I haven't evaluated maple tree for as a replacement. Regarding the
radix-tree, it's actually implemeted by xarray so it's more or less just
an API change. The reason to remove radix-tree is that it's an obsolete
API, https://lwn.net/Articles/745073/

"The current patch set converts a number of radix-tree users to
XArrays, but some still remain.

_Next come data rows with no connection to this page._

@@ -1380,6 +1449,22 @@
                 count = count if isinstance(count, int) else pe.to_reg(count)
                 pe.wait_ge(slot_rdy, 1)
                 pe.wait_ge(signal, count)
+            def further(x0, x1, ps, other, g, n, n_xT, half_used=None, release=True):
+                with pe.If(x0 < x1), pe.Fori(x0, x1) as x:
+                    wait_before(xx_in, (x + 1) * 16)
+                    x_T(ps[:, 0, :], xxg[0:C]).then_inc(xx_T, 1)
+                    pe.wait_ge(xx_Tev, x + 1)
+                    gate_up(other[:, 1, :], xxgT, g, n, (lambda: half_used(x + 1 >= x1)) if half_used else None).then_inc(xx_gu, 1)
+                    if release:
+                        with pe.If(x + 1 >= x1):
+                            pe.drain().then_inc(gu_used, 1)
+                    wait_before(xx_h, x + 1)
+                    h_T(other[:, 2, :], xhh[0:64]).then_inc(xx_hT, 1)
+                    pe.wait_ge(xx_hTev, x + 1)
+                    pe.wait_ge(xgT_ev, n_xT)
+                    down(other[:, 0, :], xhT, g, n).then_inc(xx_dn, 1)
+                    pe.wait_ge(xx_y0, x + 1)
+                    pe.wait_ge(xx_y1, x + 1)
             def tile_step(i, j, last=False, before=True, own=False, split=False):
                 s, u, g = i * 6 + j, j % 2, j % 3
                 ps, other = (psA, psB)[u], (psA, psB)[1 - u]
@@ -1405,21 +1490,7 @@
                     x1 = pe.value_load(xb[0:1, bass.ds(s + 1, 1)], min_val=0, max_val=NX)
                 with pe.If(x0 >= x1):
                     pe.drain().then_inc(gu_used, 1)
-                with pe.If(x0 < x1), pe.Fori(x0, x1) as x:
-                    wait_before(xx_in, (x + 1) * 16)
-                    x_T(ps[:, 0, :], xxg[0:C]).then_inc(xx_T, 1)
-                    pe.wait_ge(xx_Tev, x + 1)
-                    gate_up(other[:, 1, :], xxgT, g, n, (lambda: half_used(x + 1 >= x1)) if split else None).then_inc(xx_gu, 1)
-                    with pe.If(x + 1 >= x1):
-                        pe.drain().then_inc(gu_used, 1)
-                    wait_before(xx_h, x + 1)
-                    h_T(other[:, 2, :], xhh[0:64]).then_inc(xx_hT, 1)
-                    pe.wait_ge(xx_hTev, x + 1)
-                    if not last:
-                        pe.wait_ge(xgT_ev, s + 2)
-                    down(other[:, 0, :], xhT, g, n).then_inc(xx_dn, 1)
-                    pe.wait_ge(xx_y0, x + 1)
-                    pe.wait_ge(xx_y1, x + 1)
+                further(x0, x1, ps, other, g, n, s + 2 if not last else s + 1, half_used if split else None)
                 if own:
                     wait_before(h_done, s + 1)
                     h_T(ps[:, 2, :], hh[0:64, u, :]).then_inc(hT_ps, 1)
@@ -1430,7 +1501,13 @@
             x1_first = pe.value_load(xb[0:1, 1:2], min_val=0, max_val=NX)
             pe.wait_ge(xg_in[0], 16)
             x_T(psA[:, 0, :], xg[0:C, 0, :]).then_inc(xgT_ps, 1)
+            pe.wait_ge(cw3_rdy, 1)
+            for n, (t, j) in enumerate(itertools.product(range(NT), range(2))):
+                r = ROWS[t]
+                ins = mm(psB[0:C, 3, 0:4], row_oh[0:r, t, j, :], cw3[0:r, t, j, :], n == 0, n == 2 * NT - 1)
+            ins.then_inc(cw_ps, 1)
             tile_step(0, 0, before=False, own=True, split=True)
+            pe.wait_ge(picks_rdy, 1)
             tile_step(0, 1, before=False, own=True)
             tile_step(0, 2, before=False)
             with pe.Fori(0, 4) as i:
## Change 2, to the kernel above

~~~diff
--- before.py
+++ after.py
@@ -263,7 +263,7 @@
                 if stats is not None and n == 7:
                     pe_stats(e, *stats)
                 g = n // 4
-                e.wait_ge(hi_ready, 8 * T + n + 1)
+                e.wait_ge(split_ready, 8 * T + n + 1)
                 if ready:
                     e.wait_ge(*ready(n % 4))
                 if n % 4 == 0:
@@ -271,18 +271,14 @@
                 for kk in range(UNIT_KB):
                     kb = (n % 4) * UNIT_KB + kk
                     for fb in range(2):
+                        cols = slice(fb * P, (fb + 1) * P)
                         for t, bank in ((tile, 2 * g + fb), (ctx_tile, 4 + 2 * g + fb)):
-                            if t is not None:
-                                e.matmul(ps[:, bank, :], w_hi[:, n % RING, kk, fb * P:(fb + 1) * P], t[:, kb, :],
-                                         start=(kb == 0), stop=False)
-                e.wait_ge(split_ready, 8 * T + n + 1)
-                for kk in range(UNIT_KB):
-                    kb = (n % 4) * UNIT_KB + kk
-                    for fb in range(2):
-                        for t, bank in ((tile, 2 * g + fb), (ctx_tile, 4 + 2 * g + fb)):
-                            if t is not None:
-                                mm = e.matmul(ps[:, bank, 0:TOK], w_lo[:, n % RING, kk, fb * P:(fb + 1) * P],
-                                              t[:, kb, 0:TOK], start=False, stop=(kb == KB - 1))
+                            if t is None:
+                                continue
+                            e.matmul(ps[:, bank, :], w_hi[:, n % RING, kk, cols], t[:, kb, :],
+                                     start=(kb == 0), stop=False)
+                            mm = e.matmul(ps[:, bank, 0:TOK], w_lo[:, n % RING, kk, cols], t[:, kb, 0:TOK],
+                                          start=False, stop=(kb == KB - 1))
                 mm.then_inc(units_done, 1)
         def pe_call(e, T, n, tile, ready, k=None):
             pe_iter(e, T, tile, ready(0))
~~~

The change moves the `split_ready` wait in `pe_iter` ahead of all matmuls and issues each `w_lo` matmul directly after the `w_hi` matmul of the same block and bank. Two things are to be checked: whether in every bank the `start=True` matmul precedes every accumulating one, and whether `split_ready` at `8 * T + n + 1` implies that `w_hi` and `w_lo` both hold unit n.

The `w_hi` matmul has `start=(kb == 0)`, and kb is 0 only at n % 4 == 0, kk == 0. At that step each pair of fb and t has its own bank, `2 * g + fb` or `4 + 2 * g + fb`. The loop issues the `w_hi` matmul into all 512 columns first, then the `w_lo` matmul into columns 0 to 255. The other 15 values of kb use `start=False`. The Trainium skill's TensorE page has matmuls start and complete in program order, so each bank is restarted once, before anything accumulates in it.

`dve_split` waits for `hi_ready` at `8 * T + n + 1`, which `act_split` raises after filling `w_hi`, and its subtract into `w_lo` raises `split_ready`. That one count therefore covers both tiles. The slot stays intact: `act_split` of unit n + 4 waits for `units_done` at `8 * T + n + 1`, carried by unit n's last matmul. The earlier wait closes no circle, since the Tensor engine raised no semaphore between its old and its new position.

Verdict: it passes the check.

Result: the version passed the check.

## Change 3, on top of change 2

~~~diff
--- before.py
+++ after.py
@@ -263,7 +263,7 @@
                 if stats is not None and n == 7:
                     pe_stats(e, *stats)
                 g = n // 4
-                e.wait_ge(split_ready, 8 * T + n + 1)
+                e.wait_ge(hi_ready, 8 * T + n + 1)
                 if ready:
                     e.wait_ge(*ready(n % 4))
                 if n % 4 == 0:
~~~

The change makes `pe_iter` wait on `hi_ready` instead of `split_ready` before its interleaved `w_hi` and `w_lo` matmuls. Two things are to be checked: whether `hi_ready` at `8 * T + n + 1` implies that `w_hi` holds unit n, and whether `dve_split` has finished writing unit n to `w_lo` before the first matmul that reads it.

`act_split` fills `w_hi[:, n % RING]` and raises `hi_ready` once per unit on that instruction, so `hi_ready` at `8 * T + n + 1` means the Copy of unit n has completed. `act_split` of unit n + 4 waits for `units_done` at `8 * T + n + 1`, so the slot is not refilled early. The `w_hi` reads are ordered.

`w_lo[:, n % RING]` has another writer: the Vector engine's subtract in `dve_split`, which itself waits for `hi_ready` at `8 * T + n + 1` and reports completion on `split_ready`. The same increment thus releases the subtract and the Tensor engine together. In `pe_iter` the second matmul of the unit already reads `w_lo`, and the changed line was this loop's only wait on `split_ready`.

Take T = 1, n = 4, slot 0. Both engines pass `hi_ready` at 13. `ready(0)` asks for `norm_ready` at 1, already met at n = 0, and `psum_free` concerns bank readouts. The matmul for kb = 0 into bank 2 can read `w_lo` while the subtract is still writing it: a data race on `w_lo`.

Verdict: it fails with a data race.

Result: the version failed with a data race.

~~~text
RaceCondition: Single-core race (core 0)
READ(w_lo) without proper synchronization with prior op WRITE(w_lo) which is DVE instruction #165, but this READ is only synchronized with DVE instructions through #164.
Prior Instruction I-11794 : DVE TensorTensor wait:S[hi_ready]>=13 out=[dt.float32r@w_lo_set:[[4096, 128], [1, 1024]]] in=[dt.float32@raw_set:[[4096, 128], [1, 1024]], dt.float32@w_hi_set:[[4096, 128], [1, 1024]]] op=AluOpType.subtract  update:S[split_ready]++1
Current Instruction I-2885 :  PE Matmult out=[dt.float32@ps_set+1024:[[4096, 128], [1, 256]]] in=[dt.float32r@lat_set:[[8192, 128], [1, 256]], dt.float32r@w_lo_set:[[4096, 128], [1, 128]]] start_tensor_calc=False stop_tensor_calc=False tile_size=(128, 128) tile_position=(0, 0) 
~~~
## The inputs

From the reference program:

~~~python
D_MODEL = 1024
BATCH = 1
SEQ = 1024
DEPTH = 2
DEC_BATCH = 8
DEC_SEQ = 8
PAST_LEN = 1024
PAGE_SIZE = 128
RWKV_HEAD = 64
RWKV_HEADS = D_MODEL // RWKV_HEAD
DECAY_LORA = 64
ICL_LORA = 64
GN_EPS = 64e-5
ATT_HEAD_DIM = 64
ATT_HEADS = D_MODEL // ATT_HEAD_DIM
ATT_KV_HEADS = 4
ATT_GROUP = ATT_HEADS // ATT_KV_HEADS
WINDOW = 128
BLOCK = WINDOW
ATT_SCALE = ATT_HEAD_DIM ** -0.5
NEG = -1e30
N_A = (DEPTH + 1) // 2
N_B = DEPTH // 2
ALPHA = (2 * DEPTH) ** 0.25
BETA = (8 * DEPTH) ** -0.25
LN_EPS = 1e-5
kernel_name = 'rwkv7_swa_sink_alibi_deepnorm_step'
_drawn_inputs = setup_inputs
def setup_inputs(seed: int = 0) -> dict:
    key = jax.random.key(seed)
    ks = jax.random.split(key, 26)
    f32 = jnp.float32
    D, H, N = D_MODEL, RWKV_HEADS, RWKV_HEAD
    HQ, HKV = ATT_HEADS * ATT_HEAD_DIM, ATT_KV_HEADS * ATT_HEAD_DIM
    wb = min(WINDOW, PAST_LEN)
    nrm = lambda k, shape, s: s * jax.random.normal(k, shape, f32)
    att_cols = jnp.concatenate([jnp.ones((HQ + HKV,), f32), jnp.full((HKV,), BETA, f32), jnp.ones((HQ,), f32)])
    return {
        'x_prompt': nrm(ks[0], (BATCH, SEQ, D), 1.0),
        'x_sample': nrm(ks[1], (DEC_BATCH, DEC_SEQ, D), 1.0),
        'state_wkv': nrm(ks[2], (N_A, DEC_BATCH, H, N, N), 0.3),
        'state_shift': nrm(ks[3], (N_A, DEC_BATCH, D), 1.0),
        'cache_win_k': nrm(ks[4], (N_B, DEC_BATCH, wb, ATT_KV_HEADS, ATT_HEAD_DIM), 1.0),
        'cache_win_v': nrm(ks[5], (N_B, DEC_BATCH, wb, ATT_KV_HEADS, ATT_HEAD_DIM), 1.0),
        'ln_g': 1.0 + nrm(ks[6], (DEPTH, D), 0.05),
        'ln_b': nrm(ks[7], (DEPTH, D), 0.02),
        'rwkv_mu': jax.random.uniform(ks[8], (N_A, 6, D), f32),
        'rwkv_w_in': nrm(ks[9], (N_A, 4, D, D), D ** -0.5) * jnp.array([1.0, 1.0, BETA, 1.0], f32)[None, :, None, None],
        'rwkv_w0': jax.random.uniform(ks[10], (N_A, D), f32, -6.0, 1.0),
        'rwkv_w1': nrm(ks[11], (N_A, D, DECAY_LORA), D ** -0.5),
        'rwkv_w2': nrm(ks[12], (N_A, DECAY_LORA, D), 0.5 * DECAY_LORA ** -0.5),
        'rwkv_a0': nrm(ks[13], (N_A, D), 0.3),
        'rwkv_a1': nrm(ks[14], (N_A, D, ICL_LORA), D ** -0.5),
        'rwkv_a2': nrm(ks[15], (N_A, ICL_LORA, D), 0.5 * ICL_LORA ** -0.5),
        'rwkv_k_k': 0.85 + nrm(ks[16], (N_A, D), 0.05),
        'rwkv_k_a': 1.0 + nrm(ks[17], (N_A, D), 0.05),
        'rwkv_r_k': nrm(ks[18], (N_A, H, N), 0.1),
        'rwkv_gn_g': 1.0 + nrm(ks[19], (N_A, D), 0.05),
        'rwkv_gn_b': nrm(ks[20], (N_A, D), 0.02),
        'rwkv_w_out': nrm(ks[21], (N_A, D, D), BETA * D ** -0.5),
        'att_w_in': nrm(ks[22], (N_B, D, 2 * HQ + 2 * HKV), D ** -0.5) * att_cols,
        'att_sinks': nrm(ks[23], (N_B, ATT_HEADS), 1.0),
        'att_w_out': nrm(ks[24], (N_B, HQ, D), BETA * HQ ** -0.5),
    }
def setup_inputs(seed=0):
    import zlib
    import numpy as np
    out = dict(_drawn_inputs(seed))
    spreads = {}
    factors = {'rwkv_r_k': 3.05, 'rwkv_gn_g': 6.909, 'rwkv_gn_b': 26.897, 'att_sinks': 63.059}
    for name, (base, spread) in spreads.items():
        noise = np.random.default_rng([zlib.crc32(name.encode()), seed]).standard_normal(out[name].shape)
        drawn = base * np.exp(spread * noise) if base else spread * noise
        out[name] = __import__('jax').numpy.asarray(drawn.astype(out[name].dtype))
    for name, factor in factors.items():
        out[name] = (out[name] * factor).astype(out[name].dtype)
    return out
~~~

If all goes according to Wilcox's plan,
though, those will be converted in the near future and the radix-tree
API will head toward removal."

> Codewise this is about the same amount of LOCs, and I don't find it
> either particularly simpler or more complex either.
> Performance wise, there's no indication of anything.

Yeah, line count should not matter, performance should be the same
(because it's the same underlying data structure).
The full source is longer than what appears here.